Por su conformación histórica -nacieron como burgueses sin tener que destruir o pactar con las estructuras sociales feudales, con el genocidio de los nativos americanos «le llegó»-, los EE UU no precisan del reaseguro del régimen político (monarquía, dictadura, república) interpuesto entre estado y gobierno, sino que estado y régimen se confunde; por eso son la forma más pura y estable de democracia burguesa. En contra, en los estados europeos conviven el Jefe del Estado (presidente, rey) con el Primer Ministro, solapando instituciones ejecutivas para garantizar una estabilidad que a lo largo del siglo XX rompió en demasiadas ocasiones: Francia va por la Vª república, Alemania pasó de la república de Weimar al fascismo, después la República Federal y ahora a la reunificación, Italia pasó de la monarquía al fascismo, para llegar al Pentapartito y ahora este régimen «inclasificable» que genera un Berlusconi; el Estado Español fue de la restauración monárquica a la dictadura, después la república que le siguió una dictadura y remató con una otra restauración monárquica.
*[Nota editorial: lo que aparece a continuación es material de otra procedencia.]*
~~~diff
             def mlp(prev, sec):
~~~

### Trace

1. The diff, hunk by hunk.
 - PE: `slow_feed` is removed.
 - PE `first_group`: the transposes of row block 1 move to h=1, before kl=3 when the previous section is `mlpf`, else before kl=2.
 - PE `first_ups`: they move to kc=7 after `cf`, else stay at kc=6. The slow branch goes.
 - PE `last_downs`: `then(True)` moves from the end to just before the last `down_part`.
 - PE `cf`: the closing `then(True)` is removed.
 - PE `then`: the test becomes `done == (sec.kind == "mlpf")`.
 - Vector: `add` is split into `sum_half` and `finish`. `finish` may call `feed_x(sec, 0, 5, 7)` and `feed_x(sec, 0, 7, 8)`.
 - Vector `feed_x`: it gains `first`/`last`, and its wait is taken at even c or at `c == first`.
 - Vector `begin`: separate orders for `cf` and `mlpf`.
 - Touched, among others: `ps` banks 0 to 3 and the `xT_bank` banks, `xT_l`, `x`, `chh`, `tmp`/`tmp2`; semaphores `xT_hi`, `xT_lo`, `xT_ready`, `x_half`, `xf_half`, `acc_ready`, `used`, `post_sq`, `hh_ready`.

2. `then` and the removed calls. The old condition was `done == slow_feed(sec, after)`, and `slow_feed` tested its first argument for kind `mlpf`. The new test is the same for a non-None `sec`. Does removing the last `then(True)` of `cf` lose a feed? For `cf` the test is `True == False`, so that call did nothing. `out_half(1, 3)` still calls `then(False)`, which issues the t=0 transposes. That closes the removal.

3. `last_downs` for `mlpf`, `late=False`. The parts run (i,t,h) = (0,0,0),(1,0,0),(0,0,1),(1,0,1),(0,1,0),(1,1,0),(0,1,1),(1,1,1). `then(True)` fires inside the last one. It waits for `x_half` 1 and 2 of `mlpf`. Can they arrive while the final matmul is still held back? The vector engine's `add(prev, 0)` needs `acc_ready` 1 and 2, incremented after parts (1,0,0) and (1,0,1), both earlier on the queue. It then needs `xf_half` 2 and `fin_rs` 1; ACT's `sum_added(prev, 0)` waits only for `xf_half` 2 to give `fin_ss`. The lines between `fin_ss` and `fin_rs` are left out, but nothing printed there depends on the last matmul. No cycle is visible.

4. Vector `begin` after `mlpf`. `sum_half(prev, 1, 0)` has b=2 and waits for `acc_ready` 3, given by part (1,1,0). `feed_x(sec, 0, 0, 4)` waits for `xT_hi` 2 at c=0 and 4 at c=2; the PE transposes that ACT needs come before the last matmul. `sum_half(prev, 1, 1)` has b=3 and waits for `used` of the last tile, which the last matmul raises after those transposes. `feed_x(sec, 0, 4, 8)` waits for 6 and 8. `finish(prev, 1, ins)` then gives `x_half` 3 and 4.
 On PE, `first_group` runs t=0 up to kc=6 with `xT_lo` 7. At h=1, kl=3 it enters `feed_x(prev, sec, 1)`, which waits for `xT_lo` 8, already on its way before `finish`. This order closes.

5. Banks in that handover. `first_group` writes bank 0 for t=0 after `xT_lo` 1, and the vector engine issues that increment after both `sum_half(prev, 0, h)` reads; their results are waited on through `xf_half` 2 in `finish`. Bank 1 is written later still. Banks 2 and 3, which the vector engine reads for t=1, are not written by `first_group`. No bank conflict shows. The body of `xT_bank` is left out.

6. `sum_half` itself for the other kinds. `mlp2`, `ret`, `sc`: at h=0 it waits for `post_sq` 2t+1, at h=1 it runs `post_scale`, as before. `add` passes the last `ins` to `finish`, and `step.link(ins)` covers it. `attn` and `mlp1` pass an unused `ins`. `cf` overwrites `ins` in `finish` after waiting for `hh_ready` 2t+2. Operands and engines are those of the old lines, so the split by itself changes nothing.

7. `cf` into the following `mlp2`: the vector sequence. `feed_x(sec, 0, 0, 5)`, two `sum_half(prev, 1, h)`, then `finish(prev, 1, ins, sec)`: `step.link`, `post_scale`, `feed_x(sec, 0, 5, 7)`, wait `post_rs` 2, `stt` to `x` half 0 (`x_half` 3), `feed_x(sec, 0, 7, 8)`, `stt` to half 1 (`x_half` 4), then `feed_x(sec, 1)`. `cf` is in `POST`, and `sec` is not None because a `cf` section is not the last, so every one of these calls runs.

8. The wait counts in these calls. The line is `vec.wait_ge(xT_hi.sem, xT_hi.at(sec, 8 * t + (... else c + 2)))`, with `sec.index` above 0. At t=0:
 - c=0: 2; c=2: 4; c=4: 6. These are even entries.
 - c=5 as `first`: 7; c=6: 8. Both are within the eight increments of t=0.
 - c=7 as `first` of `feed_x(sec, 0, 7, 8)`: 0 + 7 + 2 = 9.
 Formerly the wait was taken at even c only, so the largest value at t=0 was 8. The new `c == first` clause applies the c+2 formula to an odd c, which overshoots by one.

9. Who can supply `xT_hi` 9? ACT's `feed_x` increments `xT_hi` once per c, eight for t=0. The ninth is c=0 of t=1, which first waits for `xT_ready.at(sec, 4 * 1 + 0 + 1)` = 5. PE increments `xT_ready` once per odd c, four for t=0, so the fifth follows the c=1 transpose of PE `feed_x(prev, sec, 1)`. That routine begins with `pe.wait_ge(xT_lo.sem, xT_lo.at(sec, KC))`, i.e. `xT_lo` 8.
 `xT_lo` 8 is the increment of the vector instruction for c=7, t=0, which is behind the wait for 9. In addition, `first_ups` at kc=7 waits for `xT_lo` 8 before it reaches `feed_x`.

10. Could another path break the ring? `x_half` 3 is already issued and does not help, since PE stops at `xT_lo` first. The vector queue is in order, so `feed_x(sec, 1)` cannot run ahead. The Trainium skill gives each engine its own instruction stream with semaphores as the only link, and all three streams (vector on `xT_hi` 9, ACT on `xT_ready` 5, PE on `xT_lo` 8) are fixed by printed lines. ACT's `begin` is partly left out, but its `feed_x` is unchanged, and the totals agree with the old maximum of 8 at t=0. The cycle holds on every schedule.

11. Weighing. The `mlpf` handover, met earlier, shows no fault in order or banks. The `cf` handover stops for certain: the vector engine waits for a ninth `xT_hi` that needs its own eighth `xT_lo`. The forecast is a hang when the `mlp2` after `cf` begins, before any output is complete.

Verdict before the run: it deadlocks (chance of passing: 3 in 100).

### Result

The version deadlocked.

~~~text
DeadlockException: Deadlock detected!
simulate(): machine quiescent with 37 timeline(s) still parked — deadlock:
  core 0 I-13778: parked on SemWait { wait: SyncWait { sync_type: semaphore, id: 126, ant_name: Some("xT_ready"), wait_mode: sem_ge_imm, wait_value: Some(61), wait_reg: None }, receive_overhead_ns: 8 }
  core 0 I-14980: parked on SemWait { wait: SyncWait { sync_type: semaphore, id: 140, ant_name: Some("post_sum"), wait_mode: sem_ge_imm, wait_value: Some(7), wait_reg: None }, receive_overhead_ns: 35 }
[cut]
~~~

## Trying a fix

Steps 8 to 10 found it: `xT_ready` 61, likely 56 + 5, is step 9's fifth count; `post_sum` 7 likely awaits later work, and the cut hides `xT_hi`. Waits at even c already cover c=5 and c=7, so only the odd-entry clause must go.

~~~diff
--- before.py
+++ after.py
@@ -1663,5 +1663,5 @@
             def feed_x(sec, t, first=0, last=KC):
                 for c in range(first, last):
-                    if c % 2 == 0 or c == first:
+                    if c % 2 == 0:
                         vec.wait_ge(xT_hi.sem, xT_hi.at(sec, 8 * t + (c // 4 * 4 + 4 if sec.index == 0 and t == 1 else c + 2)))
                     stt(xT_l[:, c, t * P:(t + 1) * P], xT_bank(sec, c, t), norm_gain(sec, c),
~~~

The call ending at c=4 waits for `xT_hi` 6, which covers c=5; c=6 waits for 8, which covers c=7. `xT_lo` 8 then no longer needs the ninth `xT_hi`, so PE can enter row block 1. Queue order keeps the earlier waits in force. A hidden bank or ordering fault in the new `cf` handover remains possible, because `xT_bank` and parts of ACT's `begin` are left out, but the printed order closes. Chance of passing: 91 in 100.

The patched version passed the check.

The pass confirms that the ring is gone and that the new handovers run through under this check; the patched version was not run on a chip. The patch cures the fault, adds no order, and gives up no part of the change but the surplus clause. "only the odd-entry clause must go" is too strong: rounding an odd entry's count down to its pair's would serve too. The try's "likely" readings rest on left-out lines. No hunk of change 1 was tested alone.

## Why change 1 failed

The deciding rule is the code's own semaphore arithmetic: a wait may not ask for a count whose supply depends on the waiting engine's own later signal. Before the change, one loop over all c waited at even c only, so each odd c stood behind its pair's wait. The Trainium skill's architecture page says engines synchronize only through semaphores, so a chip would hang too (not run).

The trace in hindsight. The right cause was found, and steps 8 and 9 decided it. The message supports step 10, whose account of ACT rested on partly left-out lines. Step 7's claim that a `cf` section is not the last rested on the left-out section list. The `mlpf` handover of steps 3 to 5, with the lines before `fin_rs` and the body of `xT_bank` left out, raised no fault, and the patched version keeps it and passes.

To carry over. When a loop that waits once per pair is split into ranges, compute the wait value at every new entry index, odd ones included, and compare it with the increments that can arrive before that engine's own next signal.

Y todo trufado por ascensos revolucionarios de la clase trabajadora.

 

Esto hace que en cada estado el régimen concreto exprese una forma particular de organizar las instituciones que garantizan la relación capital/trabajo; de esto se deduce que las políticas y los programas cambian, adecuándose a cada situación en particular. La lucha política tiene que resumir y sintetizar la lucha social, de la clase trabajadora y los oprimidos, en un momento preciso. Esto es lo que significa, ni más ni menos, la exigencia leninista de «análisis concreto de la realidad concreta».

 

La derrota de la clase social burguesa, y lucha por el poder, no se da en abstracto, no es un hecho intelectual, sino en la lucha concreta del día a día. Eso pone en el deber de precisar cuáles son las líneas de fuerza de cada organización estatal que permita a la clase trabajadora y a los oprimidos avanzar en el camino de la destrucción de las instituciones políticas de la burguesía, el estado/régimen y los gobiernos, y construir sus instituciones revolucionarias.